Los ojos grandes y redondos del niño se volvieron a poner rojos y sus labios empezaron a temblar.
—Quiero a mi mami.
«¿Mami?», pensó el hombre al tiempo que recordaba a aquella mujer que trató de hacerse la tonta en su cara. Hace cinco años, fingió su muerte y dejó sin piedad a su bebé con la familia Cruz; pero, en realidad, ¡había estado disfrutando de la vida todo ese tiempo! Mientras que Ed ha estado enfermo desde que era una criatura, ¡siempre sufriendo la falta de amor de una madre! «¡Maldita sea, Isabel, no mereces ser mamá en absoluto!», dijo para sí. A continuación respiró hondo y, pronunciando palabra por palabra, dijo:
—Edgar, lo diré una vez más, así que presta atención. Tu madre falleció y solo me tienes a mí. ¡Tu padre!

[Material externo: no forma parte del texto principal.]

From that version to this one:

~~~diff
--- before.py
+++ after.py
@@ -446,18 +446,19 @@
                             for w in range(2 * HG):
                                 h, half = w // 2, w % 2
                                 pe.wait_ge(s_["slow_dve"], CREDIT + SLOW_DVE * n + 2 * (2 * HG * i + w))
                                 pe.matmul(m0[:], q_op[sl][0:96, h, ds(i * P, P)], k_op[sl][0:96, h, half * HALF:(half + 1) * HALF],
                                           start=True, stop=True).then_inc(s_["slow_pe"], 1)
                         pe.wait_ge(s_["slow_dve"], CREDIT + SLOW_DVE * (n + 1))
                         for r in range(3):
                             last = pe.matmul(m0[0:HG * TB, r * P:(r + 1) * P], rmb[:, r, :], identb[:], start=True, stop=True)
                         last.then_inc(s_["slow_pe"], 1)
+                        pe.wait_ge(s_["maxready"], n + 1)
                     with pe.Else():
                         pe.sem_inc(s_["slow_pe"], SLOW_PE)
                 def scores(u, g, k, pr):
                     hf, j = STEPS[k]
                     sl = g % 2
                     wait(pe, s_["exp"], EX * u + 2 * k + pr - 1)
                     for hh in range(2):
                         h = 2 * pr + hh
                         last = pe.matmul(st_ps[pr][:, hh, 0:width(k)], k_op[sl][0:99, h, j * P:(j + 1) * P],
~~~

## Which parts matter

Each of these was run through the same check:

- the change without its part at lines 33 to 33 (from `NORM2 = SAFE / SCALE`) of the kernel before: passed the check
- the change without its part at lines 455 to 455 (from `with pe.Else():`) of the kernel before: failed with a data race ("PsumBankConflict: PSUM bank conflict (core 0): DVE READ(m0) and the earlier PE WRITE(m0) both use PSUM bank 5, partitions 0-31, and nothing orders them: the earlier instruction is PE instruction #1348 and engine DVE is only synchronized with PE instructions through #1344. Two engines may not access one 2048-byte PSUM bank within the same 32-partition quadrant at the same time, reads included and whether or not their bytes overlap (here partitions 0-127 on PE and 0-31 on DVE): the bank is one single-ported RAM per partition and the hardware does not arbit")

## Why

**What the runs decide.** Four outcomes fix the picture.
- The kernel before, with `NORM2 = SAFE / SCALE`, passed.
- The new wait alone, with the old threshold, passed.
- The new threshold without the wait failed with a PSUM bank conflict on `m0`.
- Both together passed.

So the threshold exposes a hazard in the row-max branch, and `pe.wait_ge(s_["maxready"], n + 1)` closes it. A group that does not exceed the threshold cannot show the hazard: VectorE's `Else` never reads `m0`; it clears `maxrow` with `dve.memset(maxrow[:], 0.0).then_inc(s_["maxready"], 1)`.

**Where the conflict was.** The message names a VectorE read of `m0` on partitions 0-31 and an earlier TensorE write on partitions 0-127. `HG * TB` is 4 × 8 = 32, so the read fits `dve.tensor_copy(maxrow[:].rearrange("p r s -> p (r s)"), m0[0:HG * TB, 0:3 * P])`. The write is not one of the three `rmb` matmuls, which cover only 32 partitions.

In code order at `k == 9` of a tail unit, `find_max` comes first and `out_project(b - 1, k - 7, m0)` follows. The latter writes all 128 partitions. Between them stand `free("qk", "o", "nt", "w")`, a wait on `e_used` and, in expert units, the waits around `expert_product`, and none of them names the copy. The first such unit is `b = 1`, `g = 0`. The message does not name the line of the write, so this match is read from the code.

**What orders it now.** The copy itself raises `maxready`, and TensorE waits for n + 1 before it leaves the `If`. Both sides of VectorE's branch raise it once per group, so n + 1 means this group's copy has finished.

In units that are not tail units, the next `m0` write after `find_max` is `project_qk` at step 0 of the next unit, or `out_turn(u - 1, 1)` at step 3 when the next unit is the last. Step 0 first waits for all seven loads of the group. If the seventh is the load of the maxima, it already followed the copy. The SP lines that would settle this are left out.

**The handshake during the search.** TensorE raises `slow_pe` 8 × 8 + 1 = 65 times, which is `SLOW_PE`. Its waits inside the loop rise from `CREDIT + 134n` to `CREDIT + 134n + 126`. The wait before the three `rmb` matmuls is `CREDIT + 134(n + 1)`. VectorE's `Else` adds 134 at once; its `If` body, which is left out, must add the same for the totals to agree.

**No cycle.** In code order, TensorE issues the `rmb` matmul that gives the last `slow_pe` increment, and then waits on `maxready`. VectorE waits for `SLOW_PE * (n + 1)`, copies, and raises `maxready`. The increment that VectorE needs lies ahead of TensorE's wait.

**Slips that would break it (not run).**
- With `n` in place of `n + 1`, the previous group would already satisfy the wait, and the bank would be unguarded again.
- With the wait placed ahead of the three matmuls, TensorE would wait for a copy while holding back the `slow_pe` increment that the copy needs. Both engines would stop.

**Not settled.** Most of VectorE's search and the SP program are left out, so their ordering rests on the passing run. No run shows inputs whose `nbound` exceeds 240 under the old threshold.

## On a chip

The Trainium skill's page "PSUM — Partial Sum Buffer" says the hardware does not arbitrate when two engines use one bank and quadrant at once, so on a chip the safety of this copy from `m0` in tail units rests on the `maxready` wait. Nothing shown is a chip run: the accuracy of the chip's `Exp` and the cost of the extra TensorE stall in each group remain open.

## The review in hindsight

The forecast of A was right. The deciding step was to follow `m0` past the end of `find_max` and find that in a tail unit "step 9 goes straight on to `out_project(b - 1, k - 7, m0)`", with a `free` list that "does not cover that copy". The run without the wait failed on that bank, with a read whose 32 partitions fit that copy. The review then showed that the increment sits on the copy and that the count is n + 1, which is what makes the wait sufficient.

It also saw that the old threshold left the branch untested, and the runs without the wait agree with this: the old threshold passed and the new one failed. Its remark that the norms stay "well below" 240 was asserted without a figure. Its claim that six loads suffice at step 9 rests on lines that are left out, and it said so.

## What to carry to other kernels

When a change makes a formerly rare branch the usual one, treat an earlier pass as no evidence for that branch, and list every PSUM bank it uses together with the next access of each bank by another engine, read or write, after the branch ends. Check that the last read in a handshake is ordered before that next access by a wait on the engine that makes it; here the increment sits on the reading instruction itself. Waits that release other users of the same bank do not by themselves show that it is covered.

—¡No quiero escucharte! ¡Estás mintiendo! ¡Mentiroso! —exclamó el niño cubriéndose las orejas con ambas manos y con el rostro contorsionado por la ira.

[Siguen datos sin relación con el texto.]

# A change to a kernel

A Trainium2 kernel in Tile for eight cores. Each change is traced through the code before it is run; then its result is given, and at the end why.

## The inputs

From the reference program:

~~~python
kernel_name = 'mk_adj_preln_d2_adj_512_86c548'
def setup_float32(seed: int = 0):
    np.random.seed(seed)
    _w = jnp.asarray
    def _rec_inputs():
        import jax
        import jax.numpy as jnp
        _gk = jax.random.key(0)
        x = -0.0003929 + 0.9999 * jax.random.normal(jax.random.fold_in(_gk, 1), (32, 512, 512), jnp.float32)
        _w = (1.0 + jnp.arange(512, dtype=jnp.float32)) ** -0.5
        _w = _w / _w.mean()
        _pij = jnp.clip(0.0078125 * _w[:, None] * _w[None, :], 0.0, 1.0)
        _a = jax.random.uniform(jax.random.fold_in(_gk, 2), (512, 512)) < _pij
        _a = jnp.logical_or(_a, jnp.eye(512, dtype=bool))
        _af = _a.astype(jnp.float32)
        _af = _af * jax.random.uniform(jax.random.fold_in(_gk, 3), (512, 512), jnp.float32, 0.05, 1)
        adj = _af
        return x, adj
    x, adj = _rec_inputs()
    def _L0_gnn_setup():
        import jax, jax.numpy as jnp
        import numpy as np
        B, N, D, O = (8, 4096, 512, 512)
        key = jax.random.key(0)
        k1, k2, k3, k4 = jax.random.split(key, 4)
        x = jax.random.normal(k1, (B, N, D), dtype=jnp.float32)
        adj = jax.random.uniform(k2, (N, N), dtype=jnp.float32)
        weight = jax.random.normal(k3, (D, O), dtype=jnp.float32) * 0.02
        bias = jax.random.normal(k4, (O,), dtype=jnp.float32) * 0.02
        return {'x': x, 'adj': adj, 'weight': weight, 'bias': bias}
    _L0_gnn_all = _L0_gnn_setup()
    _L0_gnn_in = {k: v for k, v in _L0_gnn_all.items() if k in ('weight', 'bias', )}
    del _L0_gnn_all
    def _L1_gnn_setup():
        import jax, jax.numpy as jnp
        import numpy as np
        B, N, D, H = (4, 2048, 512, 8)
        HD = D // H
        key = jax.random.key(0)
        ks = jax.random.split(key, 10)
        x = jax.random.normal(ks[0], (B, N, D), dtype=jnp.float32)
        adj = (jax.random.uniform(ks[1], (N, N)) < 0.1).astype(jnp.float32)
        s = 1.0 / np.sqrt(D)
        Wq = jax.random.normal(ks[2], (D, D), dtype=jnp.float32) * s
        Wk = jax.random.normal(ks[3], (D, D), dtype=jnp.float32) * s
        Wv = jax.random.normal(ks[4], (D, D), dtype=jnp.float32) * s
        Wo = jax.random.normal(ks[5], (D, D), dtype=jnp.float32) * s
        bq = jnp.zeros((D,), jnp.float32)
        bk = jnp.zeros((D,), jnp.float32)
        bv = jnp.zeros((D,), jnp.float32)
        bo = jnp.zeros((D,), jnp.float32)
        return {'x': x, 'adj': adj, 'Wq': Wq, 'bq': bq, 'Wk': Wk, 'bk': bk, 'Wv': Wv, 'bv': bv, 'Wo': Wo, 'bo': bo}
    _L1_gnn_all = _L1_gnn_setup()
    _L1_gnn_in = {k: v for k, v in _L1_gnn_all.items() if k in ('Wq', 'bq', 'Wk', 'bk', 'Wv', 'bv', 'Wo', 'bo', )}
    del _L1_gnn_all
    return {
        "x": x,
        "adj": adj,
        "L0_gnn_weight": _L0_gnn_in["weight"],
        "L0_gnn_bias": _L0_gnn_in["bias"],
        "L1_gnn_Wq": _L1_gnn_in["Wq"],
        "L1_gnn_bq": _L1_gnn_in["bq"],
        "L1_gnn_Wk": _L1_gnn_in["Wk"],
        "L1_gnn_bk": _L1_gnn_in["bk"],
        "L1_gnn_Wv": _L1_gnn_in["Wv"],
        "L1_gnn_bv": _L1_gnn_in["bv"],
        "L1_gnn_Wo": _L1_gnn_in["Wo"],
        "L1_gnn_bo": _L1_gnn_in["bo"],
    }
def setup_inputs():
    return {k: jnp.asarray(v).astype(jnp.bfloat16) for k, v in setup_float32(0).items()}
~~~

Su hijo aventó tan fuerte la puerta que se escuchó un ¡pum! y de inmediato le volvió a colocar el seguro.
—Señor Cruz, después de todo, Edgar es solo un niño... —comentó el mayordomo con algo de temor.
—¡Más tarde, quítale sus legos y su iPad! ¡Es hora de que piense en las consecuencias de sus acciones! —ordenó con una mirada sombría y, a pesar de que se dispuso a alejarse, luego de dar dos pasos, se detuvo y agregó—: Además, ¡diles a los de la cocina que sigan hirviendo las hierbas medicinales!

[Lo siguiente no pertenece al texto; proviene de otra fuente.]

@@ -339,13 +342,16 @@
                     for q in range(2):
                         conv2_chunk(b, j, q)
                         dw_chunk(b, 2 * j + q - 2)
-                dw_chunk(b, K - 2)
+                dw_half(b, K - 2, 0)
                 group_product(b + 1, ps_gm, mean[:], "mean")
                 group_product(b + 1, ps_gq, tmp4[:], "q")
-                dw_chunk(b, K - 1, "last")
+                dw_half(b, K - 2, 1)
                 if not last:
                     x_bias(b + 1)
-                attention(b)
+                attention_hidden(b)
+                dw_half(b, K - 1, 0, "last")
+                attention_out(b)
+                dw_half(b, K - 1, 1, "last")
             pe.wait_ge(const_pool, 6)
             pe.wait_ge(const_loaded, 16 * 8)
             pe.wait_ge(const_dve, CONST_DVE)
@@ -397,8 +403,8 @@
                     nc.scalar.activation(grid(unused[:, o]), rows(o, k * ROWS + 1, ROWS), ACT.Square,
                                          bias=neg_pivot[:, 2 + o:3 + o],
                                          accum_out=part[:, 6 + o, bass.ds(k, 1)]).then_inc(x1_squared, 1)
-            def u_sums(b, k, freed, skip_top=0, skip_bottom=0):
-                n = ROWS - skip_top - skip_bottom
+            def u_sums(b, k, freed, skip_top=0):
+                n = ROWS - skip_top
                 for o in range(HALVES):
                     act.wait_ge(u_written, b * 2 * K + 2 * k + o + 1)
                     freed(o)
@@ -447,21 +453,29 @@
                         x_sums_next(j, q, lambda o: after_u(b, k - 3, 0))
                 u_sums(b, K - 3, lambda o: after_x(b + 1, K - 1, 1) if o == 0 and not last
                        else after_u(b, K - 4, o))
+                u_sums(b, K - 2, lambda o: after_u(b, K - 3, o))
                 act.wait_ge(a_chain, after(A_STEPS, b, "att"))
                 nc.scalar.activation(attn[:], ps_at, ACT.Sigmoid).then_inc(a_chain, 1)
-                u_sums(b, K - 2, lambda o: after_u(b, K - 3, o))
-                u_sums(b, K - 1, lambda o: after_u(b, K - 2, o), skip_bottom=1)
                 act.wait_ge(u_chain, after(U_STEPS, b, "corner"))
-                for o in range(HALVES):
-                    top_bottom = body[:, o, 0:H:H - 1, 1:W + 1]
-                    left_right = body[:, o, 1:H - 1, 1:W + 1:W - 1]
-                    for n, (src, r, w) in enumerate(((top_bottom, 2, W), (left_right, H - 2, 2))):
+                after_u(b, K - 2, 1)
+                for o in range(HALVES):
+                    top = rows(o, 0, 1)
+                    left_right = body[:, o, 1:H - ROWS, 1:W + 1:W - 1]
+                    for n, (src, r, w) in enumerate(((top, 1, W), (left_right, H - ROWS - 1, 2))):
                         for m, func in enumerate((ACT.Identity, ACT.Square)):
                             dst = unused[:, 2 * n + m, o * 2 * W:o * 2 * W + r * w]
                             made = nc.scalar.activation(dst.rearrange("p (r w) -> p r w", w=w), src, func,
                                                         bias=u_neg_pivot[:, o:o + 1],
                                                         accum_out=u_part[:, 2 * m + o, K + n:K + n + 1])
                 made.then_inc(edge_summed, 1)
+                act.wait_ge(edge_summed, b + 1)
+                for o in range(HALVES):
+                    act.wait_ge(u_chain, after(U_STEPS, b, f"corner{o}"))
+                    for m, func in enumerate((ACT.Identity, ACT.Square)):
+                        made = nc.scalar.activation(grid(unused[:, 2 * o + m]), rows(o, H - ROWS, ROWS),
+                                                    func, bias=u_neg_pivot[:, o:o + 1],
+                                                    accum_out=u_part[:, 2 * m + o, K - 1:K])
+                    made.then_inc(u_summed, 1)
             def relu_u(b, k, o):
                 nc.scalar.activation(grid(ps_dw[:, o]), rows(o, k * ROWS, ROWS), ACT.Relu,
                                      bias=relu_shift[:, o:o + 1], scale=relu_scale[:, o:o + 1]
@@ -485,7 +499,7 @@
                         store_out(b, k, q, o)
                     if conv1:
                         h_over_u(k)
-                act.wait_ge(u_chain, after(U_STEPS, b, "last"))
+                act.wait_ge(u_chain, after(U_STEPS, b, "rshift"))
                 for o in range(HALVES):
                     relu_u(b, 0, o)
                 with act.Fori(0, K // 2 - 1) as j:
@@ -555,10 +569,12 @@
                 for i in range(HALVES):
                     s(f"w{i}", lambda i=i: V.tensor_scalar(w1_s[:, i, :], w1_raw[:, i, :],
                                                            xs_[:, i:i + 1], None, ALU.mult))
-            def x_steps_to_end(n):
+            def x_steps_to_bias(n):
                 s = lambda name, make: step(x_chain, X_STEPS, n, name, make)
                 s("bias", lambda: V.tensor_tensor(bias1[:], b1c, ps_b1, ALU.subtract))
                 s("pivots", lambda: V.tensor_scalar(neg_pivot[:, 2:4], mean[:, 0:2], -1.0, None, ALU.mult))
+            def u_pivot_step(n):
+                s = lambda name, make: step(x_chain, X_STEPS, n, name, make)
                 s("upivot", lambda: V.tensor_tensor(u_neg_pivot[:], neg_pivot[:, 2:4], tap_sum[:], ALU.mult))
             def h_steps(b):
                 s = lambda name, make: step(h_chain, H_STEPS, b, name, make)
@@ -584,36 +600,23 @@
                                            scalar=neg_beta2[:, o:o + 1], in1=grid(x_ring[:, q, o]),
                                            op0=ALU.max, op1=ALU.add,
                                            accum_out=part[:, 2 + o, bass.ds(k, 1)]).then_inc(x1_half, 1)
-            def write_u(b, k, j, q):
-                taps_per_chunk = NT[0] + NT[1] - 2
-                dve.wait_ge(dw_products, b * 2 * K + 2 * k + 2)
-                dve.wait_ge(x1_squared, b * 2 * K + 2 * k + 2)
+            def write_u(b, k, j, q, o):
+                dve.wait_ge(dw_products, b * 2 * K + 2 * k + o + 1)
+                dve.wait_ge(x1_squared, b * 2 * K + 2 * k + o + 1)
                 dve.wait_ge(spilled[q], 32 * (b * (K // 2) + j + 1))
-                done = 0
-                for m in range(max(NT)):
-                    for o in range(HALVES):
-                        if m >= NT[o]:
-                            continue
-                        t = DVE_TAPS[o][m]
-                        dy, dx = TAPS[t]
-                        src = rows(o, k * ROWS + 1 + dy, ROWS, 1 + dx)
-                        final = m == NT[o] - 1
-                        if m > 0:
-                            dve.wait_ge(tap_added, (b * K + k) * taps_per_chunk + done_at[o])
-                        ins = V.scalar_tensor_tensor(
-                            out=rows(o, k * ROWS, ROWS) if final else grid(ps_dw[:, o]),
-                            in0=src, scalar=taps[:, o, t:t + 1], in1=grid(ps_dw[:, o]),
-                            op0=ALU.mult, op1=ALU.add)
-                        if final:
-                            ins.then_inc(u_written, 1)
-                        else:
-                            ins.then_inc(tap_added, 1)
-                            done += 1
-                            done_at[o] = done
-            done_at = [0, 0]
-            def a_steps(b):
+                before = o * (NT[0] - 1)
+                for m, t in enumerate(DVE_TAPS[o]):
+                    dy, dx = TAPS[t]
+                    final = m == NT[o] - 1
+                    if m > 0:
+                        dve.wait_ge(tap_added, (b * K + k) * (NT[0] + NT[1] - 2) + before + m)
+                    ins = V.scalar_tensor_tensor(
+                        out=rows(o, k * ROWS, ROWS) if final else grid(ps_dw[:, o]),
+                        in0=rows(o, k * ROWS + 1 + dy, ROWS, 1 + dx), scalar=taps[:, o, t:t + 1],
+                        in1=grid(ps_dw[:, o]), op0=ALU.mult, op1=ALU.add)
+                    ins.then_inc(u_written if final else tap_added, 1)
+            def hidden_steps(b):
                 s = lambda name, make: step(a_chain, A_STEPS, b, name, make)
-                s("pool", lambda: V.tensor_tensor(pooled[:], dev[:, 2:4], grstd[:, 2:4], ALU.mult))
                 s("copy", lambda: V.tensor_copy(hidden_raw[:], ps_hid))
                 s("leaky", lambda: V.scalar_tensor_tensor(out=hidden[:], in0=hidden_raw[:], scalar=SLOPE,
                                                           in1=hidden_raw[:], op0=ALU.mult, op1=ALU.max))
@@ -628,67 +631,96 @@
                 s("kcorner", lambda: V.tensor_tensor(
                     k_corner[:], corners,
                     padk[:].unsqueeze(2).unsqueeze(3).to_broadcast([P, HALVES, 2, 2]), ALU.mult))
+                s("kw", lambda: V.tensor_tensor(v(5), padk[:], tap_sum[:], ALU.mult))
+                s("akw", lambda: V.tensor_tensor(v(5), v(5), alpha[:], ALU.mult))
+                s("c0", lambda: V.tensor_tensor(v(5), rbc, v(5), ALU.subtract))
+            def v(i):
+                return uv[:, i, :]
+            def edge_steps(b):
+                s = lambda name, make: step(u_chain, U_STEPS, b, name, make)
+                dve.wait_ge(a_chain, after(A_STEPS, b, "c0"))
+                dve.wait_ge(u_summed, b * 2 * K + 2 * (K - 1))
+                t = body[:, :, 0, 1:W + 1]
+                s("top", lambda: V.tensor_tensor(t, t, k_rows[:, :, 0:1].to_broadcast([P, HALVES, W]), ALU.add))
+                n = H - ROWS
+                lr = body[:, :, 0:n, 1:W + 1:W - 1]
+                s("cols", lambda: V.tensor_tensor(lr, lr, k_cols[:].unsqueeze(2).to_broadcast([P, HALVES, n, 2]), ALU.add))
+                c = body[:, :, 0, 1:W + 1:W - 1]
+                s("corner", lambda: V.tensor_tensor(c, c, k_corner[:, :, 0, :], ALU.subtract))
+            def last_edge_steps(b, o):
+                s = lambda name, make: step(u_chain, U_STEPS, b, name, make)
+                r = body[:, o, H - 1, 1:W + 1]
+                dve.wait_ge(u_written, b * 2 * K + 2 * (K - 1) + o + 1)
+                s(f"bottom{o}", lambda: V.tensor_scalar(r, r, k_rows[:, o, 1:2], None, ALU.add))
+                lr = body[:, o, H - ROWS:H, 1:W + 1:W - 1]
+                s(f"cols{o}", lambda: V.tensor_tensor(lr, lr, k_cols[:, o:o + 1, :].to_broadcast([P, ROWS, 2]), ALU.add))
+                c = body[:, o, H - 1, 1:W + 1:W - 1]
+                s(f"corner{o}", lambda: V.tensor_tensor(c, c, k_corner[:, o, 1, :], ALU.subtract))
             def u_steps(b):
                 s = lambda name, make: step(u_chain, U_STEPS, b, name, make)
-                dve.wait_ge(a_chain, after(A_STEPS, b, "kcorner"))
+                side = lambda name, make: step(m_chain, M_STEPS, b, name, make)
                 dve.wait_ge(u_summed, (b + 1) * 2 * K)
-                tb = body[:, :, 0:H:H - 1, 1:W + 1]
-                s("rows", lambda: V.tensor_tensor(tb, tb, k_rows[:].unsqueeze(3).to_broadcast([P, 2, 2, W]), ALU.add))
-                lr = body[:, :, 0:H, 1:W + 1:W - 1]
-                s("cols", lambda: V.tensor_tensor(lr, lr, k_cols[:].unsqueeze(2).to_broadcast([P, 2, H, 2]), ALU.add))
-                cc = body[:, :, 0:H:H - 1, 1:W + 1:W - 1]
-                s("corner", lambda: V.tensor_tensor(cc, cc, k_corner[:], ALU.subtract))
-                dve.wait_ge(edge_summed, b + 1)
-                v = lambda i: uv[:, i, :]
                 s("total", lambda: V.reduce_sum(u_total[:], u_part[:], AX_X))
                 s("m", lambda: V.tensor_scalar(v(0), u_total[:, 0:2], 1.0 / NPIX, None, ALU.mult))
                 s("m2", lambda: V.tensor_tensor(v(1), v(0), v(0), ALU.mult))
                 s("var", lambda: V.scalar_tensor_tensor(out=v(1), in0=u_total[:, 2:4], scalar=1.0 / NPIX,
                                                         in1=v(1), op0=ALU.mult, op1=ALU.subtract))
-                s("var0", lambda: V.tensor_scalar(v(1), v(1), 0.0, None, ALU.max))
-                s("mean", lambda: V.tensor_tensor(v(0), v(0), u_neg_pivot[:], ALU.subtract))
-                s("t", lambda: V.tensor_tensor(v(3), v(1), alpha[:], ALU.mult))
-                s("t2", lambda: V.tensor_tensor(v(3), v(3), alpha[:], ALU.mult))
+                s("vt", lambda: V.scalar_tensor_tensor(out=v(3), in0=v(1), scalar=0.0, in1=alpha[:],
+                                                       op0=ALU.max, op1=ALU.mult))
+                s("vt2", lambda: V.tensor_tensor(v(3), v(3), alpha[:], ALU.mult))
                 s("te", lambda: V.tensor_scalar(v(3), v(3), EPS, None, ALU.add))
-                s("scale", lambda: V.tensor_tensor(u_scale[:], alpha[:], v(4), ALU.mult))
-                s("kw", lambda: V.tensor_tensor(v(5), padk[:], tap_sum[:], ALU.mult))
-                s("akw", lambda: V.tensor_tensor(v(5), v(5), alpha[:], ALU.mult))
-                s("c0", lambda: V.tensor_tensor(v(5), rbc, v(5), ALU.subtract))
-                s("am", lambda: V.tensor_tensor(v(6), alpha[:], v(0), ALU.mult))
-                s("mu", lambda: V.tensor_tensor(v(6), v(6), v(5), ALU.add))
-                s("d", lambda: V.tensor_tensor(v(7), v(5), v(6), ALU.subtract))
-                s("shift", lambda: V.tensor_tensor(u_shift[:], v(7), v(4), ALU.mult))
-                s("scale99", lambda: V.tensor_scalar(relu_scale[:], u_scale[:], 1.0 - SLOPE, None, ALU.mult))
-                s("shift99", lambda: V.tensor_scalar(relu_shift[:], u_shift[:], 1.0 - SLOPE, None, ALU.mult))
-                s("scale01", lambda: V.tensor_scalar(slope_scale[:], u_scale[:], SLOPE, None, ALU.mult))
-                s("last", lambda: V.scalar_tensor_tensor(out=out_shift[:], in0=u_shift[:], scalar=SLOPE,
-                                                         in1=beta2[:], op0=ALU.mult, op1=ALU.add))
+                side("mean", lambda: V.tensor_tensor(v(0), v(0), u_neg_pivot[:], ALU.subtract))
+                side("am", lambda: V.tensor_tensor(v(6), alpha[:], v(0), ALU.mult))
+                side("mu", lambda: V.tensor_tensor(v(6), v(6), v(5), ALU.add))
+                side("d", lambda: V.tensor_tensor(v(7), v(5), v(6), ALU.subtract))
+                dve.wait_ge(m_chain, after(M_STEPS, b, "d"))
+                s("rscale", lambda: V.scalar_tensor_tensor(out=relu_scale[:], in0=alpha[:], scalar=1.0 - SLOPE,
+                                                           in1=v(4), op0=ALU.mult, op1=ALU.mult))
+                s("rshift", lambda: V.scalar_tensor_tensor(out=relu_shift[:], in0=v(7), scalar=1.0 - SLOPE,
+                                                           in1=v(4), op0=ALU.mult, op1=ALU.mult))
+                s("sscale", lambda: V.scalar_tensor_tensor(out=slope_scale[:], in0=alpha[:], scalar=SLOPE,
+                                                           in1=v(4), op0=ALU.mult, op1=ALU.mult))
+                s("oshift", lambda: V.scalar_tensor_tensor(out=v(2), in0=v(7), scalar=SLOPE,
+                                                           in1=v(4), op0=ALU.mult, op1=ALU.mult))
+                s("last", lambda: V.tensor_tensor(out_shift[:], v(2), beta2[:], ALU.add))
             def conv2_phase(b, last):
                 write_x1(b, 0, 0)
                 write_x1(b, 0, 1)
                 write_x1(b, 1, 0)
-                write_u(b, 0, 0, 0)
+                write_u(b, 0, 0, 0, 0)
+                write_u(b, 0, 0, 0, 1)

En la entrada de La Pasión.
Los profundos ojos negros de Juan observaron la barra iluminada y bajó la mirada hacia el rastreador de su muñeca. «Sí, mamá está aquí».
Los tres pequeños habían esperado a su madre en la tienda por demasiado tiempo, pero ella no volvió. Preocupado de que algo malo le hubiera pasado, le dijo a Nina que se lleve a Maya a la casa primero mientras que él iba a buscar a su madre.
Era la primera vez que Juan llegaba a un lugar como ese. Ni bien ingresó al bar, vio a varios hombres y mujeres moviéndose de manera exagerada al ritmo de la música en la pista de baile, era un caos de cuerpos enredados. El alto volumen ensordecedor de la música y el entorno caótico hicieron que le doliera la cabeza. El niño no se quedó mucho tiempo ahí y corrió directo hacia las habitaciones privadas en la parte trasera del lugar porque, según el localizador, su madre se encontraba en aquel sitio.
Sin embargo, al llegar, el pequeño se quedó perplejo al encontrarse con tantas habitaciones que parecían ser iguales. «Hay demasiados cuartos aquí, ¿cómo podré encontrar a mami?», se preguntó al tiempo que se perdía en sus pensamientos y fruncía el ceño. De pronto, escuchó una voz detrás de él.
—¿Edgar? ¿Eres tú? ¿Qué estás haciendo aquí?
Juan se dio la vuelta y levantó la cabeza para mirar al imponente hombre de negro con la mirada dudosa.